Il SADS-CoV, il coronavirus della sindrome da diarrea acuta dei suini, potrebbe avere il potenziale per diffondersi anche tra gli esseri umani. Ecco che cosa sappiamo

Proviene dai pipistrelli, ha contagiato milioni di maiali ed è quasi sempre letale, soprattutto per i cuccioli. Non stiamo parlando del Sars-CoV-2, ma di un altro virus che, come il predecessore, potrebbe presto essere in grado di replicarsi nelle cellule umane.

L'ombra del SADS-CoV

Il coronavirus della sindrome da diarrea acuta dei suini, meglio noto come SADS-CoV, fa parte della stessa famiglia del nuovo coronavirus con il quale stiamo facendo i conti da una decina di mesi. Questo agente patogeno ha allarmato l'industria suina, anche se al momento non sono stati confermati salti di specie. Tuttavia, avverte uno studio pubblicato sulla rivista Proceedings of the National Academy of Sciences e condotto dagli esperti dell’Università della Carolina del Nord a Chapel Hill, SADS-CoV potrebbe avere il potenziale per diffondersi anche tra gli esseri umani.

Proprio come Sars-CoV-2, anche SADS-CoV sembrerebbe aver compiuto il salto inter specie dai pipistrelli. Da qui, da quando è stato scoperto per la prima volta nel 2016, il virus ha infettato mandrie di suini in tutta la Cina, provocando enormi danni economici alla nazione cinese e, più in generale, a tutti i Paesi che si affidano all'industria della carne di maiale.

L'ipotesi del salto di specie

Tornando allo studio citato, cercando di capire se anche l'uomo può essere colpito dal nuovo virus, il team americano ha testato diversi tipi di cellule infettandole con una forma sintetica di SADS-CoV per capire quanto alto potesse essere il rischio di contaminazione tra specie.
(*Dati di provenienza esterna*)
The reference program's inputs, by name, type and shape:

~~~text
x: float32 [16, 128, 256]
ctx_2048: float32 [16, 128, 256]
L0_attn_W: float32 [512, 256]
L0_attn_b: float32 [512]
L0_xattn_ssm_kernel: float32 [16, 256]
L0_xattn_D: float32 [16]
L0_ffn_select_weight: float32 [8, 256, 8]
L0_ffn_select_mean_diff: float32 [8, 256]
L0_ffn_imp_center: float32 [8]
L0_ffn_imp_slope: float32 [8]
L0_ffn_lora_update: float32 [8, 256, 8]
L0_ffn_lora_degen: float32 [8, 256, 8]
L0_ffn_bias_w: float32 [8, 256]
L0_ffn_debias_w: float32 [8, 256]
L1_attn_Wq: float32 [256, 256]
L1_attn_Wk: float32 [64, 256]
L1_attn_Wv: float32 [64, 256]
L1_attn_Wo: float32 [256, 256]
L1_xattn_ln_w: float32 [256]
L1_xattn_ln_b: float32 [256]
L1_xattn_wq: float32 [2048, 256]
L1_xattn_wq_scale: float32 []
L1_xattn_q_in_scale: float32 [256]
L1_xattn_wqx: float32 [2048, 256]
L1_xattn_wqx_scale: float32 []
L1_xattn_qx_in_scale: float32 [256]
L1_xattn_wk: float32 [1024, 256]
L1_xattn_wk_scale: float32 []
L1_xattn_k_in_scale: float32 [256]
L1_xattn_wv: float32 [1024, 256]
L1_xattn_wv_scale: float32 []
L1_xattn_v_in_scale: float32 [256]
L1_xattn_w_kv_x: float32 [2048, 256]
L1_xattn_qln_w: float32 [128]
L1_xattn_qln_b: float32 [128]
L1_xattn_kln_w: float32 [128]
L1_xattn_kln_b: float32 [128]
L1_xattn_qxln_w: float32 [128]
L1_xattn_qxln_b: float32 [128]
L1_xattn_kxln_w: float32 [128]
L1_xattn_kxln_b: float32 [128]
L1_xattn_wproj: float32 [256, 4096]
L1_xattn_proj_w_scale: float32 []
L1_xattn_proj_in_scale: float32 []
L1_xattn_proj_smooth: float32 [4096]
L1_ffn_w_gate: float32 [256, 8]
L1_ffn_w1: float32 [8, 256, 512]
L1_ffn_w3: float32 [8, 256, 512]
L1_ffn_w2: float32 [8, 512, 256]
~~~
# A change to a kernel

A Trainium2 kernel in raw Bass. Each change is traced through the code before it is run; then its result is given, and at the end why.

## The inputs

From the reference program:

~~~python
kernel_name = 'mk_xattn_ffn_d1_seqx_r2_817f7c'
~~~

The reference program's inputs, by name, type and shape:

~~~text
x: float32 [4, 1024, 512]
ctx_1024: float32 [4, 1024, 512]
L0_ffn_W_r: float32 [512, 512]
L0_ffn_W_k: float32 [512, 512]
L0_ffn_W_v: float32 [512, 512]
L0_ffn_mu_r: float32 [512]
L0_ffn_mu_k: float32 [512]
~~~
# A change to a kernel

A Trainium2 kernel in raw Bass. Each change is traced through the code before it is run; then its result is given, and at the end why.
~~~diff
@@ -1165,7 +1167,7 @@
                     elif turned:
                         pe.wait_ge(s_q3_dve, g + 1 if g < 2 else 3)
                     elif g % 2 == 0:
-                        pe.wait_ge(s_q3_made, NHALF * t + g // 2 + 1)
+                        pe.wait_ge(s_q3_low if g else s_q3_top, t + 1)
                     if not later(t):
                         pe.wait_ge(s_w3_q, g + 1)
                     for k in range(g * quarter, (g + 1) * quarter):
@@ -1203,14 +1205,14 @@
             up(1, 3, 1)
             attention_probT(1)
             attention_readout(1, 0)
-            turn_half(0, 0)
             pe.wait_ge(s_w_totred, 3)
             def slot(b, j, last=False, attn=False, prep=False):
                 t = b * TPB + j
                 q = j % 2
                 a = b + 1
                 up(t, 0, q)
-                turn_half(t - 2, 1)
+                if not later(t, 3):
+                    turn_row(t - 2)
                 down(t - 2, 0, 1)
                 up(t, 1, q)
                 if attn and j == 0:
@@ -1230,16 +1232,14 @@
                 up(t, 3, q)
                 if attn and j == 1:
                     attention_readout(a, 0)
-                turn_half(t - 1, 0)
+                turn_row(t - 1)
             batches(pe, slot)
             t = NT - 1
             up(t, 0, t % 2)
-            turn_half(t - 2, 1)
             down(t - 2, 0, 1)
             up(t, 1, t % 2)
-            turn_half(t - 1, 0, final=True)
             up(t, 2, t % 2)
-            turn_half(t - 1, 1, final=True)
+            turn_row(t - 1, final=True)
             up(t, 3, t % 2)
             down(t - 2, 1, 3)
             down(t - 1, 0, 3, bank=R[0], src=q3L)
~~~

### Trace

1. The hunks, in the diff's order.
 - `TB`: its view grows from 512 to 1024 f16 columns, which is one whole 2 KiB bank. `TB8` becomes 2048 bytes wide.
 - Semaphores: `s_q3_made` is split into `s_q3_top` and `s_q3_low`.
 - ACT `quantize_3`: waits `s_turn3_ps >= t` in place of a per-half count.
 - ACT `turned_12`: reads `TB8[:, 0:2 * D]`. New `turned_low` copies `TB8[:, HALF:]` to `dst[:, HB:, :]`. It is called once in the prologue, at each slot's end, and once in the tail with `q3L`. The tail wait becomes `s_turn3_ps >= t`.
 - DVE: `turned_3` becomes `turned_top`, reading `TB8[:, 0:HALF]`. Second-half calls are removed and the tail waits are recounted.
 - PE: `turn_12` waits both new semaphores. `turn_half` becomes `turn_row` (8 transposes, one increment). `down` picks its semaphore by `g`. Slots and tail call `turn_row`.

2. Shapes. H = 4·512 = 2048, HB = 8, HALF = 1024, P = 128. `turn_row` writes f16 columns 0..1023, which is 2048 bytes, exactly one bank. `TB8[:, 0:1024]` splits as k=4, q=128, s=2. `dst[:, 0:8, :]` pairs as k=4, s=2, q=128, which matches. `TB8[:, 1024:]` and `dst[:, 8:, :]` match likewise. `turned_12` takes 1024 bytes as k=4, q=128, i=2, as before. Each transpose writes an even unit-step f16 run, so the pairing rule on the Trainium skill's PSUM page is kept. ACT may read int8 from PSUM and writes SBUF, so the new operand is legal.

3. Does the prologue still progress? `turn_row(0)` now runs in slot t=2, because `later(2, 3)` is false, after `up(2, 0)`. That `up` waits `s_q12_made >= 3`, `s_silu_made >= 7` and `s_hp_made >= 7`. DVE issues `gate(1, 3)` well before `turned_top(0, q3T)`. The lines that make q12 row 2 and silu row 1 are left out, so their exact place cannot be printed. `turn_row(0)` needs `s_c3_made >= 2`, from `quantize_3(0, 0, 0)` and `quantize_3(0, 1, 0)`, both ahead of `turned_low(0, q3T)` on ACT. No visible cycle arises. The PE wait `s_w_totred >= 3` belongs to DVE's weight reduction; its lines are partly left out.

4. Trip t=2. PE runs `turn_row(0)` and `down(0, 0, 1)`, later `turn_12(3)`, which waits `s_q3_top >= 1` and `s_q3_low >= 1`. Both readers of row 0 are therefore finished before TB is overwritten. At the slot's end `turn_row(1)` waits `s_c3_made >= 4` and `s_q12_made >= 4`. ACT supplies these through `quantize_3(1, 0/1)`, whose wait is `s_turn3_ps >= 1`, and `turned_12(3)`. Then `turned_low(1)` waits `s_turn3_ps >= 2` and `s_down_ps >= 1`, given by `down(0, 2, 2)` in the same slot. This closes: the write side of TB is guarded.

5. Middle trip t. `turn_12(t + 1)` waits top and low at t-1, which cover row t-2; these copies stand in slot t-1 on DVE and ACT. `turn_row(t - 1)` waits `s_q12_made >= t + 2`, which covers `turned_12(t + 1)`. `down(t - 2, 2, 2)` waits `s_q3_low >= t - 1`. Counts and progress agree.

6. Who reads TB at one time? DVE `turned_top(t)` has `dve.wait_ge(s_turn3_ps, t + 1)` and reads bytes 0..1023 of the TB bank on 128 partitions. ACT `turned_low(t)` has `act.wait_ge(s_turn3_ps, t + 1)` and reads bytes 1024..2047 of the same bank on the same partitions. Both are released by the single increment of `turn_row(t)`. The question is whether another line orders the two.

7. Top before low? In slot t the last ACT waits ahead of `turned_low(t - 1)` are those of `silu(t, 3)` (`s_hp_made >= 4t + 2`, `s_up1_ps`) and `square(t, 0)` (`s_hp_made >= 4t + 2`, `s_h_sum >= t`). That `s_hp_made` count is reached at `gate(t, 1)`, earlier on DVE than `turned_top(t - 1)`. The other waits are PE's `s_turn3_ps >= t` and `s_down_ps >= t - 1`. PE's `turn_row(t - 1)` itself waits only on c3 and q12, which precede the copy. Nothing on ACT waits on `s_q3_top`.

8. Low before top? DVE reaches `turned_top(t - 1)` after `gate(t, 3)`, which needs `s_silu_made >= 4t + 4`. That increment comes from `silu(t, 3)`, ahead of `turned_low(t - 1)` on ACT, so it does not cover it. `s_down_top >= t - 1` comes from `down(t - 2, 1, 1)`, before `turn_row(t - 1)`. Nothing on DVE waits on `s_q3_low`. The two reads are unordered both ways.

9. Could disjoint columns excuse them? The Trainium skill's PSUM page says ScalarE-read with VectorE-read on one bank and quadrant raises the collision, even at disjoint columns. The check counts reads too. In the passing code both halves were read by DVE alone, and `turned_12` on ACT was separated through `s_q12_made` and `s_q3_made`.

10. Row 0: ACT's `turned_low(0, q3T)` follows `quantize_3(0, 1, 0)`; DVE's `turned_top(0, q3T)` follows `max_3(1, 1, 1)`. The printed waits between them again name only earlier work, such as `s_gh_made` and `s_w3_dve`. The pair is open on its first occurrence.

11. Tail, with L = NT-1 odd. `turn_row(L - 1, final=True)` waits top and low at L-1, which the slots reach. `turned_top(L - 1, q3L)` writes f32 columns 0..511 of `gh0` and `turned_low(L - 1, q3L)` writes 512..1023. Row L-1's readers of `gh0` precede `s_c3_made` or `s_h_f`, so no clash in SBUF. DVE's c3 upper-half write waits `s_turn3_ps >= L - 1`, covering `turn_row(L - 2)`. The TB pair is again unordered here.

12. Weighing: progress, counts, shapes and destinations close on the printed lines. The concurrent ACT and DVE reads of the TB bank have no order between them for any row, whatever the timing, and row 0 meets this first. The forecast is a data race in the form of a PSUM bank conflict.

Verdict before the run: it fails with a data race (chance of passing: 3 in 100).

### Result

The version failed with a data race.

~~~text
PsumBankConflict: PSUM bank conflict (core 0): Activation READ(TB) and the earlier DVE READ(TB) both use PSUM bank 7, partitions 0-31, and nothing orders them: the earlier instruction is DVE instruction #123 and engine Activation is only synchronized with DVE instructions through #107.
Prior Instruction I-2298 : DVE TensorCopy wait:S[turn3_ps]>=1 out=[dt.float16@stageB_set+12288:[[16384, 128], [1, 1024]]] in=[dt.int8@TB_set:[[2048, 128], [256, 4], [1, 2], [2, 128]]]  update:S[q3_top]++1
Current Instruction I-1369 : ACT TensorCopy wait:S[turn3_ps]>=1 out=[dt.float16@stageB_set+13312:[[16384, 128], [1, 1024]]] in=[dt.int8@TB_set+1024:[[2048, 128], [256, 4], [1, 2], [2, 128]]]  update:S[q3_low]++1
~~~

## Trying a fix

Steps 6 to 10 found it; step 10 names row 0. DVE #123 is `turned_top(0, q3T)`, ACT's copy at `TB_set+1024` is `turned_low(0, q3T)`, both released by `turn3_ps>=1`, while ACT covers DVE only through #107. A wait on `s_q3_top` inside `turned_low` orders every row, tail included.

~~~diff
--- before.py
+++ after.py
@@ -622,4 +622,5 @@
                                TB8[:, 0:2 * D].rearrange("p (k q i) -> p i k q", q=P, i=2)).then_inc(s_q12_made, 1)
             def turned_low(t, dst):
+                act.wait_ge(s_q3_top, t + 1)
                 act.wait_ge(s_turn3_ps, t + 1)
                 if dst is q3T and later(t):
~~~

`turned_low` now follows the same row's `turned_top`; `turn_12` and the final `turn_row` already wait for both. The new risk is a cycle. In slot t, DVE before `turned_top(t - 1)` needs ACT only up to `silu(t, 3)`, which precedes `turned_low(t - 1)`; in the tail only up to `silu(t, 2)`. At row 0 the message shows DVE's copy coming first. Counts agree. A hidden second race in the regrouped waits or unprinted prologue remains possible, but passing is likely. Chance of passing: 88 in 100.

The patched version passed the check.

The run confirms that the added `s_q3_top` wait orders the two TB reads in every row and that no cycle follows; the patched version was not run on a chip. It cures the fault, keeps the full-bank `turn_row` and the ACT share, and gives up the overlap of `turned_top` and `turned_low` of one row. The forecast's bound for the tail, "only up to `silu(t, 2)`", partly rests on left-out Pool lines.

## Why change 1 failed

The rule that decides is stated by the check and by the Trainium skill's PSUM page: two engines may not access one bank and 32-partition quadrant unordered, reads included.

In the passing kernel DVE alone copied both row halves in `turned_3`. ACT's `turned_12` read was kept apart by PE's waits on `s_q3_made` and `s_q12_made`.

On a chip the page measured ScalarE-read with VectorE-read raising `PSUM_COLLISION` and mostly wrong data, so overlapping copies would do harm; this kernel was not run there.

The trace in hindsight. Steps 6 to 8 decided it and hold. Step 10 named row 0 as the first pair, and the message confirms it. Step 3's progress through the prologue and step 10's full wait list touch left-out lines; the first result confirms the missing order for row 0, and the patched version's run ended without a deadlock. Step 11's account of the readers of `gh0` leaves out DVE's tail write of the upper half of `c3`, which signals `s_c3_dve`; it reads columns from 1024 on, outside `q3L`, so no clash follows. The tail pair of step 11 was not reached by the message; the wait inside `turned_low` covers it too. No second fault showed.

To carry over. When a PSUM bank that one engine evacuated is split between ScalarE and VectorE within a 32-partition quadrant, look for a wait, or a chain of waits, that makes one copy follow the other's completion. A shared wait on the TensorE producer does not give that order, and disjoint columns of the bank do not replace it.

Ebbene, SADS-CoV ha mostrato la capacità di sapersi replicare in modo efficiente all'interno di cellule umane di fegato, intestino e vie aeree. "SADS-CoV è un alfacoronavirus che provoca problemi gastrointestinali nei suini, ed è particolarmente letale per i cuccioli – ha sottolineato Ralph Baric, epidemiologo presso l’Università della Carolina del Nord – e può rappresentare un pericolo per la specie umana, anche se non esistono casi documentati di infezione".

Secondo gli esperti la pandemia di Covid-19 deve essere considerata a tutti gli effetti un monito delle pericolosità legate ai coronavirus e di cosa potrebbe accadere in futuro. Anche perché lo studio dimostra come gli esseri umani potrebbero essere suscettibili a questa nuova minaccia. Scendendo nel dettaglio, c'è un'ampia gamma di cellule di mammifero "potenzialmente idonea all'infezione da parte di SADS-CoV", ha proseguito la ricerca.

Cure e contagio

Non solo: i test fin qui effettuati hanno mostrato che gli esseri umani non hanno sviluppato l'immunità per questo agente patogeno. Ecco perché, almeno in linea teorica, il rischio del salto di specie esiste. Gli scienziati hanno affermato che è però impossibile prevedere se SADS-CoV,o un ceppo correlato emergente dai pipistrelli, potrà effettivamente infettare popolazioni umane.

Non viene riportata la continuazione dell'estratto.